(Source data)
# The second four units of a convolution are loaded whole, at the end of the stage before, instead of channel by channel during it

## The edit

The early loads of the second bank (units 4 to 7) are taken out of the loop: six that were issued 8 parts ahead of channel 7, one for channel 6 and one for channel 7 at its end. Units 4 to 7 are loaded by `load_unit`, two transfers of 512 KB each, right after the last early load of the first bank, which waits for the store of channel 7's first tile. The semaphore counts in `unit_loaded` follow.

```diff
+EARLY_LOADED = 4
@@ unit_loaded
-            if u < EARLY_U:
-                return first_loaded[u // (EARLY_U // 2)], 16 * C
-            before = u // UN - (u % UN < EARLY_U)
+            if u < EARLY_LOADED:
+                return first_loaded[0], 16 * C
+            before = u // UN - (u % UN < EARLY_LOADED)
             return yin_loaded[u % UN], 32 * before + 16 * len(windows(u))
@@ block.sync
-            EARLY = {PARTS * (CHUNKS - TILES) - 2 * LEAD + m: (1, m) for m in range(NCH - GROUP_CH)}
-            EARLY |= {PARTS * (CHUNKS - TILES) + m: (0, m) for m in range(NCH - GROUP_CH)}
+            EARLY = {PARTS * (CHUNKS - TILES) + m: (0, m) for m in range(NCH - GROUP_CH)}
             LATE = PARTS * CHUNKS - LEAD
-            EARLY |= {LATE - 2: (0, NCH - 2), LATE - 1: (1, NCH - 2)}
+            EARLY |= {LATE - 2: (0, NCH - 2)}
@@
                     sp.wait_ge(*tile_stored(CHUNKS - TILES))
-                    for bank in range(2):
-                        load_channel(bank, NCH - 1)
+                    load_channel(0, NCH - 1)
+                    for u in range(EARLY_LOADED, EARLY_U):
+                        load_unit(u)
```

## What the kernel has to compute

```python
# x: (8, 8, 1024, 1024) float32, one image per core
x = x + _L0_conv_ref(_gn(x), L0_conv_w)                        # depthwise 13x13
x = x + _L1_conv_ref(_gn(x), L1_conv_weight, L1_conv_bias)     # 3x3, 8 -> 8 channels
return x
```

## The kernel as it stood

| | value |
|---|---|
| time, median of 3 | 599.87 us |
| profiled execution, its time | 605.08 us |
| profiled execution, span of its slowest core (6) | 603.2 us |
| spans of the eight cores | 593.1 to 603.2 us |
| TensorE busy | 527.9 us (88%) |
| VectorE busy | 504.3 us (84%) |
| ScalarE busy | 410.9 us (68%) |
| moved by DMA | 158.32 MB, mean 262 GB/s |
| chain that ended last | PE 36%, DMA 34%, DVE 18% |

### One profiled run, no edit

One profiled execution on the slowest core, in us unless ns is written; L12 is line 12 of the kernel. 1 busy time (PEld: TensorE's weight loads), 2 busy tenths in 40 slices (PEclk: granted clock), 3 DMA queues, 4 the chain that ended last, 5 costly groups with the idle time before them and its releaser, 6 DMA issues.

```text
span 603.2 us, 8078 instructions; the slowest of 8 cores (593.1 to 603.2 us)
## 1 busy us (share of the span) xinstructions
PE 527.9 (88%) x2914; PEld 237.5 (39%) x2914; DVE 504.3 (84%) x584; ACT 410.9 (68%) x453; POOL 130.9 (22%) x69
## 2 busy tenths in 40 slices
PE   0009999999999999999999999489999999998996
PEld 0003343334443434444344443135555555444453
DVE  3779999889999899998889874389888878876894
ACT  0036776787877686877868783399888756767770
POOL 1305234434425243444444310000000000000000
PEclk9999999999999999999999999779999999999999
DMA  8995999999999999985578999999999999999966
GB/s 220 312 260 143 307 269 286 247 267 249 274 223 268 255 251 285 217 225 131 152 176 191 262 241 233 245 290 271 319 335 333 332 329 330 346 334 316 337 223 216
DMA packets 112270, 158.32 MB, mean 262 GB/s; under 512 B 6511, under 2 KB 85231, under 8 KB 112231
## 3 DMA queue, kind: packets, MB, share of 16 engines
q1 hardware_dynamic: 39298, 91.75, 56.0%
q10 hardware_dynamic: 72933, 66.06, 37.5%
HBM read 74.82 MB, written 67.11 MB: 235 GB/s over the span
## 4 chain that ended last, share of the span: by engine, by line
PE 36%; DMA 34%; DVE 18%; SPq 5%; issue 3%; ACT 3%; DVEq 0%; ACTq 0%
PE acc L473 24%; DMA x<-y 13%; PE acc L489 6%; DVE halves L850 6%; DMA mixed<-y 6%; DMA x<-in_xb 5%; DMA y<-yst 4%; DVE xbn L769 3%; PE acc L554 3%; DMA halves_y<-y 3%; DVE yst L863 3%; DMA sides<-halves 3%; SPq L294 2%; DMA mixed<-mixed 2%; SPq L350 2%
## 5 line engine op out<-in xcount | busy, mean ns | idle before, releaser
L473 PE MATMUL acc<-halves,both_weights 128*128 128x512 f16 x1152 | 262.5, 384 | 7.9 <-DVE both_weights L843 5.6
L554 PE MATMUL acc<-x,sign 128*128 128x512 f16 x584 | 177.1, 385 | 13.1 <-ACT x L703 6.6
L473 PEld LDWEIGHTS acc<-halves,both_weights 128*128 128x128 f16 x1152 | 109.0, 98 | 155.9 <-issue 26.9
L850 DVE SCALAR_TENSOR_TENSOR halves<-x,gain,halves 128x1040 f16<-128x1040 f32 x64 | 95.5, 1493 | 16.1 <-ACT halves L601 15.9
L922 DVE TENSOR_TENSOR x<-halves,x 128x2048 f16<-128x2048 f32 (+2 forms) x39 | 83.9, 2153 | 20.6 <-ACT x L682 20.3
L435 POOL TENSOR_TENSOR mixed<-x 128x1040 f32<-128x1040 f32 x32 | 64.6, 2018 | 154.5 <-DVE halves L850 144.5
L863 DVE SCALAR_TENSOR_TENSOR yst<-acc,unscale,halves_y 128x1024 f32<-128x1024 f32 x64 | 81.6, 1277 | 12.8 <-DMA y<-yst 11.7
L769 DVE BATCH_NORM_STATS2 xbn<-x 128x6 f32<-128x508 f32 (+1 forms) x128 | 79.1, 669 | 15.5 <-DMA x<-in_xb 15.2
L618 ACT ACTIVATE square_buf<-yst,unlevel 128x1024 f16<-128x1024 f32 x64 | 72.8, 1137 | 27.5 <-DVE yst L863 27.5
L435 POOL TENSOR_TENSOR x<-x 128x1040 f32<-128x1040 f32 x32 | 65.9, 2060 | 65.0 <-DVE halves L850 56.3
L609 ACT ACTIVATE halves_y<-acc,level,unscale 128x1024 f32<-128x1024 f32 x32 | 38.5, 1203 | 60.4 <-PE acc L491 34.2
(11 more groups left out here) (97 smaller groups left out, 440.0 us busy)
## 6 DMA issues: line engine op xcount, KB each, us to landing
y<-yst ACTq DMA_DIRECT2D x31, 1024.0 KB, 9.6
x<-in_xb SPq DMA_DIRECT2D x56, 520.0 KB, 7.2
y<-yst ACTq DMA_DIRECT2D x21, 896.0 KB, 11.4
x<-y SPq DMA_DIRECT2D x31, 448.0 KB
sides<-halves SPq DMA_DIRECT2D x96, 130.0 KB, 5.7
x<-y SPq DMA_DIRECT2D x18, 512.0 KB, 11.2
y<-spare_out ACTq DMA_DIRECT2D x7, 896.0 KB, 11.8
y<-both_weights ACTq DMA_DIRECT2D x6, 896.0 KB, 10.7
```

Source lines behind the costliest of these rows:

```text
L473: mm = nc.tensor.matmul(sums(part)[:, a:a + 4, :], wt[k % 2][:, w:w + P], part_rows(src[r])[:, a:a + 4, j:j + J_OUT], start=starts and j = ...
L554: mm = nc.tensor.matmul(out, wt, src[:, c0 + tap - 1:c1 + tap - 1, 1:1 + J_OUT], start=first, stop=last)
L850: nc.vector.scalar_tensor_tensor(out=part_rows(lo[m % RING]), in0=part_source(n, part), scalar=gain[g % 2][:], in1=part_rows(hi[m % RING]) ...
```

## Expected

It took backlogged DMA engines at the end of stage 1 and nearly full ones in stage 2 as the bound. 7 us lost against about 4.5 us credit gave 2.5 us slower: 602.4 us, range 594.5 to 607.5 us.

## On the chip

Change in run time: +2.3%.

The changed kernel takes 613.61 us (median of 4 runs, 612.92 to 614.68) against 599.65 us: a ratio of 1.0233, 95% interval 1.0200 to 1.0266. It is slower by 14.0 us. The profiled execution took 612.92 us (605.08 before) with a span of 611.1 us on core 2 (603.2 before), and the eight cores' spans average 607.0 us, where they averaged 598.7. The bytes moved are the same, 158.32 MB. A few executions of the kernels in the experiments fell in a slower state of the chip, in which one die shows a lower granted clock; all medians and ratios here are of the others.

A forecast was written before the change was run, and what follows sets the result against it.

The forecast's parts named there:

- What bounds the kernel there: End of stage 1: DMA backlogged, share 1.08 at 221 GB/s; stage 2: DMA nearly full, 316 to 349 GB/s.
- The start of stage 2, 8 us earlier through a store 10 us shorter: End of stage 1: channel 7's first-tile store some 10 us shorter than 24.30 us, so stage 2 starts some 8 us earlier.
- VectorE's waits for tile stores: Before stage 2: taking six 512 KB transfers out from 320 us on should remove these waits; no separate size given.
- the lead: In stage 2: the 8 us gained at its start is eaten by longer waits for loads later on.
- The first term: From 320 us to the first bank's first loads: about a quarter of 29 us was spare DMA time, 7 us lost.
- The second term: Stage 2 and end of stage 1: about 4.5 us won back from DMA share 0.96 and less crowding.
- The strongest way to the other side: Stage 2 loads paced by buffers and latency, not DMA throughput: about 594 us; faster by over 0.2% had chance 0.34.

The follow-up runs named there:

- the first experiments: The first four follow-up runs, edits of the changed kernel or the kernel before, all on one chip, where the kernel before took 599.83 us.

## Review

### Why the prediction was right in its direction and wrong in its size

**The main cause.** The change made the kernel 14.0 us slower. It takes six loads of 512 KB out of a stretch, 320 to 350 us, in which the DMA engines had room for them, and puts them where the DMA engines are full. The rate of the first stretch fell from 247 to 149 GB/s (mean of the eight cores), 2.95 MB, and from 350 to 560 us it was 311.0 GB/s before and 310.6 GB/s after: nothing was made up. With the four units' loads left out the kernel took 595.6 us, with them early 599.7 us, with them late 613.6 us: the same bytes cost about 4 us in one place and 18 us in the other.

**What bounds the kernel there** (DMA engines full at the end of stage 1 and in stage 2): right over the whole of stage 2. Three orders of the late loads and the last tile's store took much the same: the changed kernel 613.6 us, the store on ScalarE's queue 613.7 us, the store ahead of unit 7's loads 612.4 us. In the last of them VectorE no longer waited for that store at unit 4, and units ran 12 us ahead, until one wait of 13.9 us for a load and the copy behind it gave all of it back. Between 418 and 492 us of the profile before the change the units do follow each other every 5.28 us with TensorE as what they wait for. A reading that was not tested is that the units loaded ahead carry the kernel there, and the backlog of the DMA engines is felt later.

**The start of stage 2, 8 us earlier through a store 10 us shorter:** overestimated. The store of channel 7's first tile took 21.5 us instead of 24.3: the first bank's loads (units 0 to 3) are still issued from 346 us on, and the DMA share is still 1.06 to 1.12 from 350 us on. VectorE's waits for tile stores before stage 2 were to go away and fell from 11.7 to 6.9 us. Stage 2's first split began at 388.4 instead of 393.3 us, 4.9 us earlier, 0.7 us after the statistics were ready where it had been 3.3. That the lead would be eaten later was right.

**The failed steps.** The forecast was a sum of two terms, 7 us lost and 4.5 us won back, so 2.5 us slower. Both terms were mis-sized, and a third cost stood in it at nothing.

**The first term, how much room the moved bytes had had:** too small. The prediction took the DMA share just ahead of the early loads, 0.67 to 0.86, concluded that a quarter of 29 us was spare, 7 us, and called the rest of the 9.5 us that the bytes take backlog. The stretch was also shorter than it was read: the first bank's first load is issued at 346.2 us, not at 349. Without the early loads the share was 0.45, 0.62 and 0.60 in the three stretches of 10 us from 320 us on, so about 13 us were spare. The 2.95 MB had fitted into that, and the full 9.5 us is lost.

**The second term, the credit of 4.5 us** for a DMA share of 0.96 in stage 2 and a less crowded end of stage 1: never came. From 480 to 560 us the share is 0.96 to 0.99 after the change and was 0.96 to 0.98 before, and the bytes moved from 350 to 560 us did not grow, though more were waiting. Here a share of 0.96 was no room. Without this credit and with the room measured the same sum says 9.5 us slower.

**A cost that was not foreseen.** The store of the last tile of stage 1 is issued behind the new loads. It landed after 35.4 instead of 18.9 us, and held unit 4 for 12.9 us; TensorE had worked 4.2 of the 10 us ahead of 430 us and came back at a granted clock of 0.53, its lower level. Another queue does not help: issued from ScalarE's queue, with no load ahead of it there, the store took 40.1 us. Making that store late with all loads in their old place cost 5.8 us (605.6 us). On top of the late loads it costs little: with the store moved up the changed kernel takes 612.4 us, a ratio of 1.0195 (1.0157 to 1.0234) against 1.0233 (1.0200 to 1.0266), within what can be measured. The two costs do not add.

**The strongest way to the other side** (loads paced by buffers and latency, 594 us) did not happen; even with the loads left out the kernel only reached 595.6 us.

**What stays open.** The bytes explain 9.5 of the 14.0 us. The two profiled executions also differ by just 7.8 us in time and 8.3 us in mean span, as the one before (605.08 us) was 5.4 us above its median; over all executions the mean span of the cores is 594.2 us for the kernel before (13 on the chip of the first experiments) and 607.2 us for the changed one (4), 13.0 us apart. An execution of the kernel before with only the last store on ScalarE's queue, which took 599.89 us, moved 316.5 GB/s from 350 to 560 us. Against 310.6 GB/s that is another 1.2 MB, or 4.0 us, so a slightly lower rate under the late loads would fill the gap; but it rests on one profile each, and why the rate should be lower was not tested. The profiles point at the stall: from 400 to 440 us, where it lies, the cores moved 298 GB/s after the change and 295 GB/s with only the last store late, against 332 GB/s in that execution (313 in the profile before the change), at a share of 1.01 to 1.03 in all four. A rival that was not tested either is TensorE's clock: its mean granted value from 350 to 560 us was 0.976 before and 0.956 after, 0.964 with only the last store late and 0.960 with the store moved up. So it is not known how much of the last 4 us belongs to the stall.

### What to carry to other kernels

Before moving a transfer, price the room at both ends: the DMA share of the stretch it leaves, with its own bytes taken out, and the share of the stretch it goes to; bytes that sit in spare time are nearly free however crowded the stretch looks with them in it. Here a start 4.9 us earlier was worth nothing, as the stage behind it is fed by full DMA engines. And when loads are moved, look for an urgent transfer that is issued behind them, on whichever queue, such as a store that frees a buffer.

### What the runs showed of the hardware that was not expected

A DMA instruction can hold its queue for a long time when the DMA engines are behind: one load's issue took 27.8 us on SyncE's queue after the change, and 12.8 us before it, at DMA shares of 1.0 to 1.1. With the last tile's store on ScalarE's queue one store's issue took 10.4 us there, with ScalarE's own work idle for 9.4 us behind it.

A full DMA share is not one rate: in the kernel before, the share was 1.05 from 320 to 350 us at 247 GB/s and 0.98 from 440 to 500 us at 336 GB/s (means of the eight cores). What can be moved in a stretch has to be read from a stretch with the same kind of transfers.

• THE PROBLEM:
The lines you return should be those above that contain the word "ACTq", every one of them.

• SOLVED PROBLEM:
PE 36%; DMA 34%; DVE 18%; SPq 5%; issue 3%; ACT 3%; DVEq 0%; ACTq 0%
y<-yst ACTq DMA_DIRECT2D x31, 1024.0 KB, 9.6
y<-yst ACTq DMA_DIRECT2D x21, 896.0 KB, 11.4
y<-spare_out ACTq DMA_DIRECT2D x7, 896.0 KB, 11.8
y<-both_weights ACTq DMA_DIRECT2D x6, 896.0 KB, 10.7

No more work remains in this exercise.